Snippets Manager replied on Thu, 2011/03/31 - 4:06am

Thank you! This was exactly what I needed :)

Snippets Manager replied on Sun, 2012/01/22 - 11:35am

I'm trying the script on my ubuntu laptop, having some issues. 1) I am getting an error when starting the script on directory that is in Cyrillic : python ../cyr2lat.py Русский/ Traceback (most recent call last): File "../cyr2lat.py", line 130, in for fpath in recursive_walk(dir): File "../cyr2lat.py", line 113, in recursive_walk dir = unicode(dir) UnicodeDecodeError: 'ascii' codec can't decode byte 0xd0 in position 0: ordinal not in range(128) 2) Recursiveness is not very useful if the script doesn't read and convert directories in Cyrillic. How to have directory names converted as well? 3) The script copies the files rather than rename them.

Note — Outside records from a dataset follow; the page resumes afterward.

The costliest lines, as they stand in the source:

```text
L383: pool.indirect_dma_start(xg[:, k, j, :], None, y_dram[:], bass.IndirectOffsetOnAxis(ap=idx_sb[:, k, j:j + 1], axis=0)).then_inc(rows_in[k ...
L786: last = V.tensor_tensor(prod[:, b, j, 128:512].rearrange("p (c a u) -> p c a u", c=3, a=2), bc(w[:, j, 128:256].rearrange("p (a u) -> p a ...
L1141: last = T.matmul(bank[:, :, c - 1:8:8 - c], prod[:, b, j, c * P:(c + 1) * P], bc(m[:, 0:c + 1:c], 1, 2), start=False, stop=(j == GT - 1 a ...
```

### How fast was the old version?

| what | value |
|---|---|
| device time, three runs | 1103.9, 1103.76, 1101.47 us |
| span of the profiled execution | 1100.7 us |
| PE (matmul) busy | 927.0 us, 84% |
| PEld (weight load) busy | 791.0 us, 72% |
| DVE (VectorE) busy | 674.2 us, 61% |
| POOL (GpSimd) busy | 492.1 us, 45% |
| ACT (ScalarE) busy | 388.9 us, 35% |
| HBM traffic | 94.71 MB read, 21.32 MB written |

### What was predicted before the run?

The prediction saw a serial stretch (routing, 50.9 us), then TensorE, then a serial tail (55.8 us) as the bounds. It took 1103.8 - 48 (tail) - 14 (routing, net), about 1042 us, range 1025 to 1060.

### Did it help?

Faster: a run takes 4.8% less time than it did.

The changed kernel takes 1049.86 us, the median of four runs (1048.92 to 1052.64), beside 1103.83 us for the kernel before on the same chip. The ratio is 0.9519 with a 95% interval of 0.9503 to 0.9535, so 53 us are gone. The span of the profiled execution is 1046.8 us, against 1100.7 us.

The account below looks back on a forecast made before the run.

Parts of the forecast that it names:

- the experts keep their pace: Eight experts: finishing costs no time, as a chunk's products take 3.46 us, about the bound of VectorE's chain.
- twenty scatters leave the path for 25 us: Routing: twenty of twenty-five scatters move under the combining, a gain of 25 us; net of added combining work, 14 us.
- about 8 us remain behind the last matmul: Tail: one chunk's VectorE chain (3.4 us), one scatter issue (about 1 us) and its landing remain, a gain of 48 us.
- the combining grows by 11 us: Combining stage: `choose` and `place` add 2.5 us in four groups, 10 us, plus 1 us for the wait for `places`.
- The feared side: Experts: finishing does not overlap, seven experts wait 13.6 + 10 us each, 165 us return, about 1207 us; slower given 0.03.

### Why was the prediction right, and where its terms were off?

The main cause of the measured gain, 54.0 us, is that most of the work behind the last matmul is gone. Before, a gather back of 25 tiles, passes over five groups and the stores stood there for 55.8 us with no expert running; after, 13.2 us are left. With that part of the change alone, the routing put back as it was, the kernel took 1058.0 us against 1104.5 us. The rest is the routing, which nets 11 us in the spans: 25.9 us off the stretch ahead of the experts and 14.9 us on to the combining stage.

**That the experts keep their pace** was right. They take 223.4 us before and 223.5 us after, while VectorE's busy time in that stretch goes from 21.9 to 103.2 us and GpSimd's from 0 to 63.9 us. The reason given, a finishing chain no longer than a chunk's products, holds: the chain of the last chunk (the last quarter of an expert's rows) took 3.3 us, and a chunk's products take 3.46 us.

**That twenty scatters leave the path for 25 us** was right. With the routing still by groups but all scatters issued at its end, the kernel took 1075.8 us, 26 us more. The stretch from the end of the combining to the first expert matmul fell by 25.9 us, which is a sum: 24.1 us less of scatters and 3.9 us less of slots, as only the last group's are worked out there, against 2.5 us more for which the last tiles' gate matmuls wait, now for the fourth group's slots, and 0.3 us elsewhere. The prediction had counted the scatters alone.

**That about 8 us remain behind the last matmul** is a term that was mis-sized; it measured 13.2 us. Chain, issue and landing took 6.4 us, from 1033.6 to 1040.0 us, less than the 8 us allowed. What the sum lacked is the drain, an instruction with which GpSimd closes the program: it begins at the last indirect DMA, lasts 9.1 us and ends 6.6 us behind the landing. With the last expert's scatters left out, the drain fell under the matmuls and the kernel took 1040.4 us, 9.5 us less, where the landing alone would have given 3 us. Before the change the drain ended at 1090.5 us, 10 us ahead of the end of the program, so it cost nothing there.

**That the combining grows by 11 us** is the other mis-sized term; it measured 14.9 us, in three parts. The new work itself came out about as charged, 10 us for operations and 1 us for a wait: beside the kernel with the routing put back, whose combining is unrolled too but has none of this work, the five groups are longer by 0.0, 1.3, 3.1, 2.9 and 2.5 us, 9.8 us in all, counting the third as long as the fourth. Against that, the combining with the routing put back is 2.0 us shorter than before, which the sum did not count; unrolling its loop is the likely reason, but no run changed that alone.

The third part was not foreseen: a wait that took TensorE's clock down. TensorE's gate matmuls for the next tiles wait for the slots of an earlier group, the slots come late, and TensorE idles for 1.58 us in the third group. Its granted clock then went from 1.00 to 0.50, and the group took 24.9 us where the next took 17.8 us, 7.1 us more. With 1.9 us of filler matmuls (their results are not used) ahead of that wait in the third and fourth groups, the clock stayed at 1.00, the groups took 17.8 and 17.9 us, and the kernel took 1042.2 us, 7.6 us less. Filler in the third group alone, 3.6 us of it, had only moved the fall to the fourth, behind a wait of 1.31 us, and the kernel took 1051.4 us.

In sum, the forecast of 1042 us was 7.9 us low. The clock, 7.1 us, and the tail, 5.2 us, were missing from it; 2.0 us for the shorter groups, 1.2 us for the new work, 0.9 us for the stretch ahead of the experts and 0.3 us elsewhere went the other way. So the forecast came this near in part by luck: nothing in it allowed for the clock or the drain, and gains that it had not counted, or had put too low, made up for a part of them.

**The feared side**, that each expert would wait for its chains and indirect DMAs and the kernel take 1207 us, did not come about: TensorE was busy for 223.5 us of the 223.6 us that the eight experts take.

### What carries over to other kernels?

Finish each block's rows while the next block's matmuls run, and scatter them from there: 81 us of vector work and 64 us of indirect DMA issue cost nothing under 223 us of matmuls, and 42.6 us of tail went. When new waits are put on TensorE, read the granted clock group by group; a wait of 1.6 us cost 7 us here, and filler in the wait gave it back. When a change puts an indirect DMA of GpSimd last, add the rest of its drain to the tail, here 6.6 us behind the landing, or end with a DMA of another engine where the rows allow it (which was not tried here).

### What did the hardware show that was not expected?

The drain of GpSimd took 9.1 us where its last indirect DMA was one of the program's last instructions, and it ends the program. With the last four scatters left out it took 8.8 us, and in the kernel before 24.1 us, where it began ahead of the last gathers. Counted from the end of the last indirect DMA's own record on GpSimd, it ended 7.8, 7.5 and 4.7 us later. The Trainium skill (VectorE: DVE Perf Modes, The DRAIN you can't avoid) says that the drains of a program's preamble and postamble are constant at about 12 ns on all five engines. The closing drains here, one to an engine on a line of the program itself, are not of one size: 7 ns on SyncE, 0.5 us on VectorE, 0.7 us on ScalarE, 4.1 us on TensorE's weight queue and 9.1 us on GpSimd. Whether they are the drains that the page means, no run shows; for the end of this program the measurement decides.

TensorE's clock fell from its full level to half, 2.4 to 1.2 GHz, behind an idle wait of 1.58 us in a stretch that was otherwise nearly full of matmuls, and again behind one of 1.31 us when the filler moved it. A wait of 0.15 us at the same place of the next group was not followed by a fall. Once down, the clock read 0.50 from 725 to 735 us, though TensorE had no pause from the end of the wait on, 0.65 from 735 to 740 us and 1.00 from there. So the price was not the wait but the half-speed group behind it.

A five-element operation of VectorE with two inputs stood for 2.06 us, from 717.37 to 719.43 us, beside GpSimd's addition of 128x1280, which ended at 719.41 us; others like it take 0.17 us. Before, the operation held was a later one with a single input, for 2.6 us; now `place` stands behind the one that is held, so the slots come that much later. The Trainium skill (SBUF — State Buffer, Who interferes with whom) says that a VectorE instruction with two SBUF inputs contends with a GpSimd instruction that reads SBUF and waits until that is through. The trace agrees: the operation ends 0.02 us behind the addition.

While this is a very safe strategy, if you need to concert a large collection of files, deleting also becomes a tedious task. How can i get it to rename instead? 4) The script doesn't seem to like nested (sub-sub) directories 5) When a source filename is all latin characters, it quits and throws up an error that the filename already exists : shutil.Error: `IrinaAllegrova//Grand collection (2002)/09 Suzheny, ryazheny.mp3` and `IrinaAllegrova//Grand collection (2002)/09 Suzheny, ryazheny.mp3` are the same file If the script works i'll post a new version, correcting some mistakes in the translit table and add additional characters from the Ukrainian / Bulgarian / Serbian alphabet. Thanks!